**Exercise requirements**
Find the word "ones" below. Copy each line that has it.

**Extracted data**
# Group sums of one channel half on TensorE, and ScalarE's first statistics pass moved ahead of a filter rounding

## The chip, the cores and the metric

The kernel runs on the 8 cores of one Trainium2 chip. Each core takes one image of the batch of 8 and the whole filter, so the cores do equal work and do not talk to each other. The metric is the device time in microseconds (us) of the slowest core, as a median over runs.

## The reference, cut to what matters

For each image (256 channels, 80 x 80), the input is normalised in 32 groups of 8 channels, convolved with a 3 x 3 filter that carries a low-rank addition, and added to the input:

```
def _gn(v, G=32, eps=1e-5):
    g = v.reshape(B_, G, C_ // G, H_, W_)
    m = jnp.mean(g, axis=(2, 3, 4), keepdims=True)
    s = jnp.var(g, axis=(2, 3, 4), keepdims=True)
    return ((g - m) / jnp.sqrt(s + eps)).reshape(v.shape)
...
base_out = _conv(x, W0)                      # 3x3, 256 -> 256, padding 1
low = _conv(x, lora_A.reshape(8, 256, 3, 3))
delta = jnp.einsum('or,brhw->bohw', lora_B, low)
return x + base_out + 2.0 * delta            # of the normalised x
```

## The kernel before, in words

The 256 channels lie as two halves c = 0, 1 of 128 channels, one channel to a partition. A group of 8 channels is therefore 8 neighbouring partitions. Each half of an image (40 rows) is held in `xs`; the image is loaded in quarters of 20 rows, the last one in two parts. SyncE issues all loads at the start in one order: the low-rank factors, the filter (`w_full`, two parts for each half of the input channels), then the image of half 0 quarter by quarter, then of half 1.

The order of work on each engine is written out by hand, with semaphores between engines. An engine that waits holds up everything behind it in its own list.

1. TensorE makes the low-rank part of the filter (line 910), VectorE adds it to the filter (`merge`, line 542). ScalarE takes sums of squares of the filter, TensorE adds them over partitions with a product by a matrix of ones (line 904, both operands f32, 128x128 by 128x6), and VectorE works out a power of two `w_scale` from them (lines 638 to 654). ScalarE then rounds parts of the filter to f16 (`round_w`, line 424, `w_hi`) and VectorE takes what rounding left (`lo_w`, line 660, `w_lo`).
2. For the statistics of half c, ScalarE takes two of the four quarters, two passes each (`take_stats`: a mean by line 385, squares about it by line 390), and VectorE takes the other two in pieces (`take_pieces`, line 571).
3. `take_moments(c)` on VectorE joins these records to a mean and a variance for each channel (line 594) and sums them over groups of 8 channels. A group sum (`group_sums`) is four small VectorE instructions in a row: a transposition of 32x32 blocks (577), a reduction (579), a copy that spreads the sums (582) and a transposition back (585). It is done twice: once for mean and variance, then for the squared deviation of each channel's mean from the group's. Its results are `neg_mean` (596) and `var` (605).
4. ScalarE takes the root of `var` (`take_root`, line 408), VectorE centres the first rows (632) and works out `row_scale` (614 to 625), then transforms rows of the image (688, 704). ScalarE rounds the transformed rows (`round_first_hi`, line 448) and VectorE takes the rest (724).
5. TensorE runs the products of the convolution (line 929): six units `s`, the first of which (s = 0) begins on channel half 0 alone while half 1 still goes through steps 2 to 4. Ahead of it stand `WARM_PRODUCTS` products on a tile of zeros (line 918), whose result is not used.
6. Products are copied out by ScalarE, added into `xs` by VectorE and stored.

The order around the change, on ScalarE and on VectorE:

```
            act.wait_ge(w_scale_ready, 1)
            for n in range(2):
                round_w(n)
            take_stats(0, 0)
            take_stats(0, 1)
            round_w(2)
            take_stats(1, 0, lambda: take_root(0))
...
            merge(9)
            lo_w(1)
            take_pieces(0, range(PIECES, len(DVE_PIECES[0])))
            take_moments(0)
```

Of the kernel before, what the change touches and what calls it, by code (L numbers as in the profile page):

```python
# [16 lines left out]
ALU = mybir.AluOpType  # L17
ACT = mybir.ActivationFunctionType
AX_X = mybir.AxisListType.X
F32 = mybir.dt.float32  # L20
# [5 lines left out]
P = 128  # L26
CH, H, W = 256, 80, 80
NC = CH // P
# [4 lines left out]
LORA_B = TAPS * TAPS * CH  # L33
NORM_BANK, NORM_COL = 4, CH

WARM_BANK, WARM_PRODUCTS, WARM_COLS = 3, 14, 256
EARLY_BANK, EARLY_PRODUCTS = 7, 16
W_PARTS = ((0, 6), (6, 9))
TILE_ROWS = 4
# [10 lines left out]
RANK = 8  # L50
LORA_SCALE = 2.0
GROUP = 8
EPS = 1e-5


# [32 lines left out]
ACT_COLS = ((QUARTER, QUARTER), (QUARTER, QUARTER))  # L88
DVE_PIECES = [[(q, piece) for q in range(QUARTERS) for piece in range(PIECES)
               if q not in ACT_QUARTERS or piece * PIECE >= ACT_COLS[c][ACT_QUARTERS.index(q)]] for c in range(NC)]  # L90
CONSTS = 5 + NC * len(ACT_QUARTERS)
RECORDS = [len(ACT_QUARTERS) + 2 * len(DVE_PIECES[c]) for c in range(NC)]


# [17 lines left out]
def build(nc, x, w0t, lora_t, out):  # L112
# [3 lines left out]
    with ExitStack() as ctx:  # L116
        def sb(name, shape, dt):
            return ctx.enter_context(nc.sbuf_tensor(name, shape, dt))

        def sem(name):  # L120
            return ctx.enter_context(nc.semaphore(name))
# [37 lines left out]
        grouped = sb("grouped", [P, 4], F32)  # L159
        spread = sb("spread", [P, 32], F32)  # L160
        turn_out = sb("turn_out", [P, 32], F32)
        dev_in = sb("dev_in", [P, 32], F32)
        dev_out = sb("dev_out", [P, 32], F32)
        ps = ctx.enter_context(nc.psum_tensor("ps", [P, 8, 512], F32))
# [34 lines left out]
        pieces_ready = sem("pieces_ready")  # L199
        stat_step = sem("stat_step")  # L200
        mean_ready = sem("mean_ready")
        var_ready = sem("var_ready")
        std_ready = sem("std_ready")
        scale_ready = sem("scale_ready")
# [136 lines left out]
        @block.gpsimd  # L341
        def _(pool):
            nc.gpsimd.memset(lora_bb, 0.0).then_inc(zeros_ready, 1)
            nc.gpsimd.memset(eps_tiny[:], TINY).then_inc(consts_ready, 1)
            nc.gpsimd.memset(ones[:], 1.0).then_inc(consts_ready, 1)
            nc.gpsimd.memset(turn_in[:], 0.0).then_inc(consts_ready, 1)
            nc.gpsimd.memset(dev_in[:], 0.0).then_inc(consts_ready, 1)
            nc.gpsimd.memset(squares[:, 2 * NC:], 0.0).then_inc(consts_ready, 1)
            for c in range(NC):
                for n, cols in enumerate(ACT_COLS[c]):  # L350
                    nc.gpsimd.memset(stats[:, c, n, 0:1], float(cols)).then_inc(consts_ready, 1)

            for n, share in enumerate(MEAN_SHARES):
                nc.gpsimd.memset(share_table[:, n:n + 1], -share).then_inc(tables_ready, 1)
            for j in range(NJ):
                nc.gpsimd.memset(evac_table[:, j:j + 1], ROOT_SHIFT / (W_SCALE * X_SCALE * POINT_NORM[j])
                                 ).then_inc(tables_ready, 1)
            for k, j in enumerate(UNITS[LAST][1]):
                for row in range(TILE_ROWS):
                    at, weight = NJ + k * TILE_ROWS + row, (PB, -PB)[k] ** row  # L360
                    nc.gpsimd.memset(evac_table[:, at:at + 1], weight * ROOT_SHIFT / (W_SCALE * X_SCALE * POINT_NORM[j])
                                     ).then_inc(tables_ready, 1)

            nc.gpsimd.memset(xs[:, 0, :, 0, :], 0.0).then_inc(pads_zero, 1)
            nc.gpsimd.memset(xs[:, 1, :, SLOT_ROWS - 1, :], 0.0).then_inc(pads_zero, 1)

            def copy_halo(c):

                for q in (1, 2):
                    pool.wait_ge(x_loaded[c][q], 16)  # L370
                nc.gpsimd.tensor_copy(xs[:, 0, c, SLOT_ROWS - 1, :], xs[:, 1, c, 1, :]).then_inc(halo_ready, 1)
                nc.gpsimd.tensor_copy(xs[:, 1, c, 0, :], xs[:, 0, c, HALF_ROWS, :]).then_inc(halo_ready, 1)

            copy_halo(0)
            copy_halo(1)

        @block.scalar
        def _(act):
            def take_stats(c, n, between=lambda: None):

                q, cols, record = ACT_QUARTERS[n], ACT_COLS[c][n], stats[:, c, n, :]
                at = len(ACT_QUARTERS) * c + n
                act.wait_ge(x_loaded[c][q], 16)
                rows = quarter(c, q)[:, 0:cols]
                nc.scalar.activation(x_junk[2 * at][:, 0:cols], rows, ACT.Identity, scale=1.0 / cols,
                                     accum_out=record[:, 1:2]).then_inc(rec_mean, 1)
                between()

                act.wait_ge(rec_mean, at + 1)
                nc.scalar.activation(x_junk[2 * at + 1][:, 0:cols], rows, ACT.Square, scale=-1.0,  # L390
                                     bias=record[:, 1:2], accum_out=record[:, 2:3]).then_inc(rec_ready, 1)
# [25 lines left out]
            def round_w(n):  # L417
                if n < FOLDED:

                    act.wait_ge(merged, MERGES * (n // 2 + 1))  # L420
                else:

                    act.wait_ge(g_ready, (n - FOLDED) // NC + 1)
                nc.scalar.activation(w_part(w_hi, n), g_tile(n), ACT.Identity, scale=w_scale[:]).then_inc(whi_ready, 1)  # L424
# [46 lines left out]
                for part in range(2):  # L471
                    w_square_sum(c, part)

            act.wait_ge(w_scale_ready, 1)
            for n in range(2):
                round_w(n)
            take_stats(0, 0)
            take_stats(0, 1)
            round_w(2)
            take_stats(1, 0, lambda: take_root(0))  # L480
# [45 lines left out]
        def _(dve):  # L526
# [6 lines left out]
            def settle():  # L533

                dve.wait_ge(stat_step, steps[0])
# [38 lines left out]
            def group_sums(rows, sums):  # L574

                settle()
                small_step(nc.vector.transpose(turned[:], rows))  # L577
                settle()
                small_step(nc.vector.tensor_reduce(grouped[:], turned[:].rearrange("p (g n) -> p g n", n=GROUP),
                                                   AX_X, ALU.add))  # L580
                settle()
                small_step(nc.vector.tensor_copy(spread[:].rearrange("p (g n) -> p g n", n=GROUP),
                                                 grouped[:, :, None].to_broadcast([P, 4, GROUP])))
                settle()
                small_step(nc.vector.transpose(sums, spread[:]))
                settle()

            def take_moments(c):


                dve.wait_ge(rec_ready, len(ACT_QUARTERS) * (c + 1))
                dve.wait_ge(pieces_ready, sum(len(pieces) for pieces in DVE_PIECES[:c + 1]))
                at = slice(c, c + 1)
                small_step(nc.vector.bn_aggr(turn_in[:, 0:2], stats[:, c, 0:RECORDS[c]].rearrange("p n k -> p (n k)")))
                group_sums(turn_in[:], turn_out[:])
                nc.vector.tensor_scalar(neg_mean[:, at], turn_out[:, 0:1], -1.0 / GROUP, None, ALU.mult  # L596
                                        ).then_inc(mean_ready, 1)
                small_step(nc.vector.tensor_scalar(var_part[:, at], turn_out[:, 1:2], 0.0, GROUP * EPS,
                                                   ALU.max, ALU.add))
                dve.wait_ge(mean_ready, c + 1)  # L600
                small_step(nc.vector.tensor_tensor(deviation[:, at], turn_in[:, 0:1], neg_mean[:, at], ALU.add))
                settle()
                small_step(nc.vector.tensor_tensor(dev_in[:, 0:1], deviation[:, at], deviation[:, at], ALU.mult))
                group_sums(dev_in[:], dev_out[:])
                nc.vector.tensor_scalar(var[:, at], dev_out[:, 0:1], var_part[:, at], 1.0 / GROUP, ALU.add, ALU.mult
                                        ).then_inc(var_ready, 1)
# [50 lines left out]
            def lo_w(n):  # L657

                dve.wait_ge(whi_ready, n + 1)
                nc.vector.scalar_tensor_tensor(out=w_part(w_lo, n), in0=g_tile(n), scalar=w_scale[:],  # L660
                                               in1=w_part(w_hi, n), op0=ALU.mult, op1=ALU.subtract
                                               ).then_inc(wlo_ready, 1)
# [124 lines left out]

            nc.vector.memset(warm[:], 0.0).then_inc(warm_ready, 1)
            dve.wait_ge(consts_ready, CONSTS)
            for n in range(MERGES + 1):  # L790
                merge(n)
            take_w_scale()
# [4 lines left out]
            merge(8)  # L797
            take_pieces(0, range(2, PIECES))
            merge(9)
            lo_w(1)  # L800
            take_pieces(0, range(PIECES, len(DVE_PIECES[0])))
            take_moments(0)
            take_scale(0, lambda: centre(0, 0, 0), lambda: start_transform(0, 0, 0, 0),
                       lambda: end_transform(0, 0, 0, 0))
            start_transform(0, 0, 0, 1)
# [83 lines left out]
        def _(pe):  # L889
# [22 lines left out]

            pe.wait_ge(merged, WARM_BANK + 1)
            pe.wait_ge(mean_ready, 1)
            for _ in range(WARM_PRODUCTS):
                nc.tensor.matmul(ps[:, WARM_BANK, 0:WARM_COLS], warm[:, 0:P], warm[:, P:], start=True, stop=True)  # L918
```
* * *
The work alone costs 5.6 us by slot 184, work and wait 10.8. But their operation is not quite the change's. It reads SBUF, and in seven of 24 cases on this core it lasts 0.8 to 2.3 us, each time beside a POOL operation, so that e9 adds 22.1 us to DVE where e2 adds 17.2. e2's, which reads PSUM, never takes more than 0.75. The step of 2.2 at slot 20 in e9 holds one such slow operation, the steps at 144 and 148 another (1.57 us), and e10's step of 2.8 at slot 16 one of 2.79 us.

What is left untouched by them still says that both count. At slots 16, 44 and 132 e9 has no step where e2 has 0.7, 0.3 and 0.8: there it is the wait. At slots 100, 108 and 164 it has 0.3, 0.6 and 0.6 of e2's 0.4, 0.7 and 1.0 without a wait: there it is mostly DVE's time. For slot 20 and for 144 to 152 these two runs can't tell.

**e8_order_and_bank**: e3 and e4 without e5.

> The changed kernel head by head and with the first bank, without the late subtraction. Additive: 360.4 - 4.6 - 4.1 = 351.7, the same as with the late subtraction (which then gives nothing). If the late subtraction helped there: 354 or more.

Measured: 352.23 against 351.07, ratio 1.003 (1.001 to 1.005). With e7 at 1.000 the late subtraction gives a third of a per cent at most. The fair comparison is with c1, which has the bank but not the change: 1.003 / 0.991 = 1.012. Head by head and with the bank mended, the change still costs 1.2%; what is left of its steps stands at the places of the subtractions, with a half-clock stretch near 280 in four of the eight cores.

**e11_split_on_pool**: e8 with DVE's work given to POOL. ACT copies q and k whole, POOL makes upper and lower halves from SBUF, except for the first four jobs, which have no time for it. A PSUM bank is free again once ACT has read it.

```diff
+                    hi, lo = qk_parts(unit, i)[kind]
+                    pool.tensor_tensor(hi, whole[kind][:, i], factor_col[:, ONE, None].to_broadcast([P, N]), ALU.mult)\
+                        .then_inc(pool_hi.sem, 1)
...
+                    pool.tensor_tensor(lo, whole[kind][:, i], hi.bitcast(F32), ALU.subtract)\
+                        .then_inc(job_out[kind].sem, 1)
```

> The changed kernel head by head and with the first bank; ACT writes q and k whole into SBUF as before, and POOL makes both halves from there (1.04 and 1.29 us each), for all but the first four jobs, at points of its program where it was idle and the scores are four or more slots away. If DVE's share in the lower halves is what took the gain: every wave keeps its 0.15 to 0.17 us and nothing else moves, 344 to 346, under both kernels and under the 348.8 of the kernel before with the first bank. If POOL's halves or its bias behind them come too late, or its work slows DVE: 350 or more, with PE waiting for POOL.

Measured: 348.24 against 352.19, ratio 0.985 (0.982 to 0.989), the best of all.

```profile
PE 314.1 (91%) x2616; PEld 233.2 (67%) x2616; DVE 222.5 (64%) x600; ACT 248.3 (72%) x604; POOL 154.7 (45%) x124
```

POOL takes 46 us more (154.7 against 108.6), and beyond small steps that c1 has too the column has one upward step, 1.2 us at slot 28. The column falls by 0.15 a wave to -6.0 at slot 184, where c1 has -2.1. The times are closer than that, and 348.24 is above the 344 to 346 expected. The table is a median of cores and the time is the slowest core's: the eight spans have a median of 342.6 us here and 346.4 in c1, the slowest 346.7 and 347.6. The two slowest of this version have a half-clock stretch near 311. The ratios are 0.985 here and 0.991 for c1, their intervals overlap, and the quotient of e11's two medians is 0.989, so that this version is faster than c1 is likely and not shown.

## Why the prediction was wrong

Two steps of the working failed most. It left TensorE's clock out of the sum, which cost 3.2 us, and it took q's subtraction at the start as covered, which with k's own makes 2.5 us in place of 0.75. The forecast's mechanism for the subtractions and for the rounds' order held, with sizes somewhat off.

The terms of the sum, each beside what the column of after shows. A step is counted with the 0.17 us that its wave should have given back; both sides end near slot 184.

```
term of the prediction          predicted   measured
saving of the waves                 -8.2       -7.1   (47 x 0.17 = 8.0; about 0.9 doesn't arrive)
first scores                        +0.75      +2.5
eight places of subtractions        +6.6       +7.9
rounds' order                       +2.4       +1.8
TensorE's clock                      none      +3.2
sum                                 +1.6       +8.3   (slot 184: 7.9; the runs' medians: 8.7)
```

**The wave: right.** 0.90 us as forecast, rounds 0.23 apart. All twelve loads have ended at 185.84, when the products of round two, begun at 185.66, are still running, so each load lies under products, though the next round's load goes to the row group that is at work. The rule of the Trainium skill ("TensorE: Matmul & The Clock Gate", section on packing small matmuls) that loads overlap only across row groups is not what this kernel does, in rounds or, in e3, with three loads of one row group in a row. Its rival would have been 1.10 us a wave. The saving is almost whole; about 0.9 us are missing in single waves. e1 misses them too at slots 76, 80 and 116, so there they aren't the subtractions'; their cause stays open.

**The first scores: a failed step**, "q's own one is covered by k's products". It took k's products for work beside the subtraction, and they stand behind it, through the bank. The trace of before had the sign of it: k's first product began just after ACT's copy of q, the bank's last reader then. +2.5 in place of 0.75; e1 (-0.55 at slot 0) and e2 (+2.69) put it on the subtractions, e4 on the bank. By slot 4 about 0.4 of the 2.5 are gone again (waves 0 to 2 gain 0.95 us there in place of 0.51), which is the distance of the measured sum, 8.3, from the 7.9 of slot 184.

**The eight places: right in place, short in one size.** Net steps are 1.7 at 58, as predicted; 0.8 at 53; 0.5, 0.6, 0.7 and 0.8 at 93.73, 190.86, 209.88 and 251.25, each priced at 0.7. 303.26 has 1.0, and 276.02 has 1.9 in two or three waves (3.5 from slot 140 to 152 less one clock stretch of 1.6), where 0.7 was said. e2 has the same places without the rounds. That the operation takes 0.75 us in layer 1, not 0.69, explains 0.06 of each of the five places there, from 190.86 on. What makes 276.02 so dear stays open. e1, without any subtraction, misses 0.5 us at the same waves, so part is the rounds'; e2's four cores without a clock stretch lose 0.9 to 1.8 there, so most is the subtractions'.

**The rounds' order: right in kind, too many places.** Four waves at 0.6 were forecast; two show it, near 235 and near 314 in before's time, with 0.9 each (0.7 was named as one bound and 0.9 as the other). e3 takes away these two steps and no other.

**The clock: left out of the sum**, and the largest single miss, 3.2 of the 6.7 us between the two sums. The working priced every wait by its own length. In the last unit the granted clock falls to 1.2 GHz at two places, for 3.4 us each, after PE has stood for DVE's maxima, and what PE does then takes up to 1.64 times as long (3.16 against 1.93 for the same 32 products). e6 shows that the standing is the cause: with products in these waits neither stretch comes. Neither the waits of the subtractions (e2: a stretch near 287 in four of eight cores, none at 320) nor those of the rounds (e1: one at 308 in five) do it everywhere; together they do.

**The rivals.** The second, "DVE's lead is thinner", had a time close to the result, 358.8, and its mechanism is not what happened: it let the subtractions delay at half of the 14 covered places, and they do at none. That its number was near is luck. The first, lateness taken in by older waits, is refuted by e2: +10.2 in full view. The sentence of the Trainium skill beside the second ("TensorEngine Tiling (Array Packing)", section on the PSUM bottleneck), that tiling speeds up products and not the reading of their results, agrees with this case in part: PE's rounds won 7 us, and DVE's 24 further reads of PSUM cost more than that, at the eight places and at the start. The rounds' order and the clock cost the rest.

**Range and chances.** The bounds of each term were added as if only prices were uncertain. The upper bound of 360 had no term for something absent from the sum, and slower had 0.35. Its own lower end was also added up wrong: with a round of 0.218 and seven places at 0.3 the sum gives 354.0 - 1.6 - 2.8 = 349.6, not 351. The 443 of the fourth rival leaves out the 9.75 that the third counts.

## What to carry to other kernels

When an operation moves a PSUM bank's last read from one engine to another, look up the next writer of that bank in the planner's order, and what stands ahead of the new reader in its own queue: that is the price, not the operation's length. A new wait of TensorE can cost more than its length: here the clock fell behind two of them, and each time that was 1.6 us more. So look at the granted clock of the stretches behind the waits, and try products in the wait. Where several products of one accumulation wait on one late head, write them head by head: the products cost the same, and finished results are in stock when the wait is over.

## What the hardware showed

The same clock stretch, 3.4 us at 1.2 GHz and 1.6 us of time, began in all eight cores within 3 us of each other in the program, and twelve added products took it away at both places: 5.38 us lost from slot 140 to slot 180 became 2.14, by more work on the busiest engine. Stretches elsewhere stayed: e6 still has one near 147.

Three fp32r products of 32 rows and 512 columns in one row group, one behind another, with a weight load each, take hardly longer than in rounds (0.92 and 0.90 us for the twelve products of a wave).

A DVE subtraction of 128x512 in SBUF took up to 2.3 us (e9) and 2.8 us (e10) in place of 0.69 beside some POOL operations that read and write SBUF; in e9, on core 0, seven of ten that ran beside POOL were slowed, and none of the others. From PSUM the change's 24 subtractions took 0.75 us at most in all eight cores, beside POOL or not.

**Answer section**
1. TensorE makes the low-rank part of the filter (line 910), VectorE adds it to the filter (`merge`, line 542). ScalarE takes sums of squares of the filter, TensorE adds them over partitions with a product by a matrix of ones (line 904, both operands f32, 128x128 by 128x6), and VectorE works out a power of two `w_scale` from them (lines 638 to 654). ScalarE then rounds parts of the filter to f16 (`round_w`, line 424, `w_hi`) and VectorE takes what rounding left (`lo_w`, line 660, `w_lo`).
            nc.gpsimd.memset(ones[:], 1.0).then_inc(consts_ready, 1)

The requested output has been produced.